Write out, word for word, every line from the one containing "Prior Instruction I-4269" through the final line of the records.

> _Records supplied_:
- - -
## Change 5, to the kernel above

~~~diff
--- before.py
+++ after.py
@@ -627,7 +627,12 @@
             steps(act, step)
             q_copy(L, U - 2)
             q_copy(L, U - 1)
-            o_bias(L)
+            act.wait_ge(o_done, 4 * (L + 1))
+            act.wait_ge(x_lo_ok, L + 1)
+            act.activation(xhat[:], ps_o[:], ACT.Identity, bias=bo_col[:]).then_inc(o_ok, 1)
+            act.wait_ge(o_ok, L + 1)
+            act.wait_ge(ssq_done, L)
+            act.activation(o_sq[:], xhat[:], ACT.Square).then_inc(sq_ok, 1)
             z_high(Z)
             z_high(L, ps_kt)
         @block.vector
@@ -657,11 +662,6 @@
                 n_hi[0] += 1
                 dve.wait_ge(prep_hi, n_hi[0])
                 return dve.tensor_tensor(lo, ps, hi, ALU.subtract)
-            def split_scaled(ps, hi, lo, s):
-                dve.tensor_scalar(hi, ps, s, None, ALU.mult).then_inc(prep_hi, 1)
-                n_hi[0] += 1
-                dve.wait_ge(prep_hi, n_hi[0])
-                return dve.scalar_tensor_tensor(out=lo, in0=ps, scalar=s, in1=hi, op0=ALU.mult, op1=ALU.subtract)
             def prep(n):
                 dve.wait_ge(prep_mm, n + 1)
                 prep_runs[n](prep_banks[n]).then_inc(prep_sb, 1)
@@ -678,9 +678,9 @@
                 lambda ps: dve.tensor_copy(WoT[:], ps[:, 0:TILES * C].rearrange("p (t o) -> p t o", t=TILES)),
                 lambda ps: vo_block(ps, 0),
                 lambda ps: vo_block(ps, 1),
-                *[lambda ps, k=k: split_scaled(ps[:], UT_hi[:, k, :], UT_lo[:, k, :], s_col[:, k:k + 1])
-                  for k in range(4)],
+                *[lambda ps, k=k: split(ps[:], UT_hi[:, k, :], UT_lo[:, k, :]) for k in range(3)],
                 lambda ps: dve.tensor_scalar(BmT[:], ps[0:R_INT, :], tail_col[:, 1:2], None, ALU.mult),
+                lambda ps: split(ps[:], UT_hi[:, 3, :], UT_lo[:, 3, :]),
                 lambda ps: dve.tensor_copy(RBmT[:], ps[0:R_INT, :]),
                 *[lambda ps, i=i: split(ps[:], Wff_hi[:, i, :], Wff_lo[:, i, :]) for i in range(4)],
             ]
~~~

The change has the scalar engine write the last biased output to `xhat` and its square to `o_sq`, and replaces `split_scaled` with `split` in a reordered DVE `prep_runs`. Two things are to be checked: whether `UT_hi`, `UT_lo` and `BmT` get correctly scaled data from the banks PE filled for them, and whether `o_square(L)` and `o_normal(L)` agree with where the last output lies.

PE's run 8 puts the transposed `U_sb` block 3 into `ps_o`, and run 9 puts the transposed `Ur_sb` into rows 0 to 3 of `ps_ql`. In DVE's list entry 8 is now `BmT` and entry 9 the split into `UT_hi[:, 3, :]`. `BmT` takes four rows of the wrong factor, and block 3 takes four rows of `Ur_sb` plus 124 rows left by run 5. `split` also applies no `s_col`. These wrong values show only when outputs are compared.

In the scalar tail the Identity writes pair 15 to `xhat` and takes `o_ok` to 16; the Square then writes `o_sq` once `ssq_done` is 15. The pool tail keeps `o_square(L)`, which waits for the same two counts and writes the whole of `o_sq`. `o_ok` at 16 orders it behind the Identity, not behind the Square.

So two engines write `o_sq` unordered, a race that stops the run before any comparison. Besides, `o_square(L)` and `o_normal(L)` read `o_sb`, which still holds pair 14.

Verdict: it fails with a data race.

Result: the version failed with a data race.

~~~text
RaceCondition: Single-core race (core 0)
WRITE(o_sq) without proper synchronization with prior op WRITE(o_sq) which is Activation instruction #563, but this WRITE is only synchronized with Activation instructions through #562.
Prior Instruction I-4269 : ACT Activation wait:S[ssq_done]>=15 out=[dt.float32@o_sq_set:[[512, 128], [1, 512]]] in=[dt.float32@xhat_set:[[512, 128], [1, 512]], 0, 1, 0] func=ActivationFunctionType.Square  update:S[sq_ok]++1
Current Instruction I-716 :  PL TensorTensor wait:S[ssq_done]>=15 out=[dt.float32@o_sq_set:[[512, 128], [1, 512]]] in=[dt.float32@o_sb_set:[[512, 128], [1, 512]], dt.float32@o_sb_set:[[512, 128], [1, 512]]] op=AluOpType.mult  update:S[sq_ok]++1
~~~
- - -
> _Answer below_:
Prior Instruction I-4269 : ACT Activation wait:S[ssq_done]>=15 out=[dt.float32@o_sq_set:[[512, 128], [1, 512]]] in=[dt.float32@xhat_set:[[512, 128], [1, 512]], 0, 1, 0] func=ActivationFunctionType.Square  update:S[sq_ok]++1
Current Instruction I-716 :  PL TensorTensor wait:S[ssq_done]>=15 out=[dt.float32@o_sq_set:[[512, 128], [1, 512]]] in=[dt.float32@o_sb_set:[[512, 128], [1, 512]], dt.float32@o_sb_set:[[512, 128], [1, 512]]] op=AluOpType.mult  update:S[sq_ok]++1
~~~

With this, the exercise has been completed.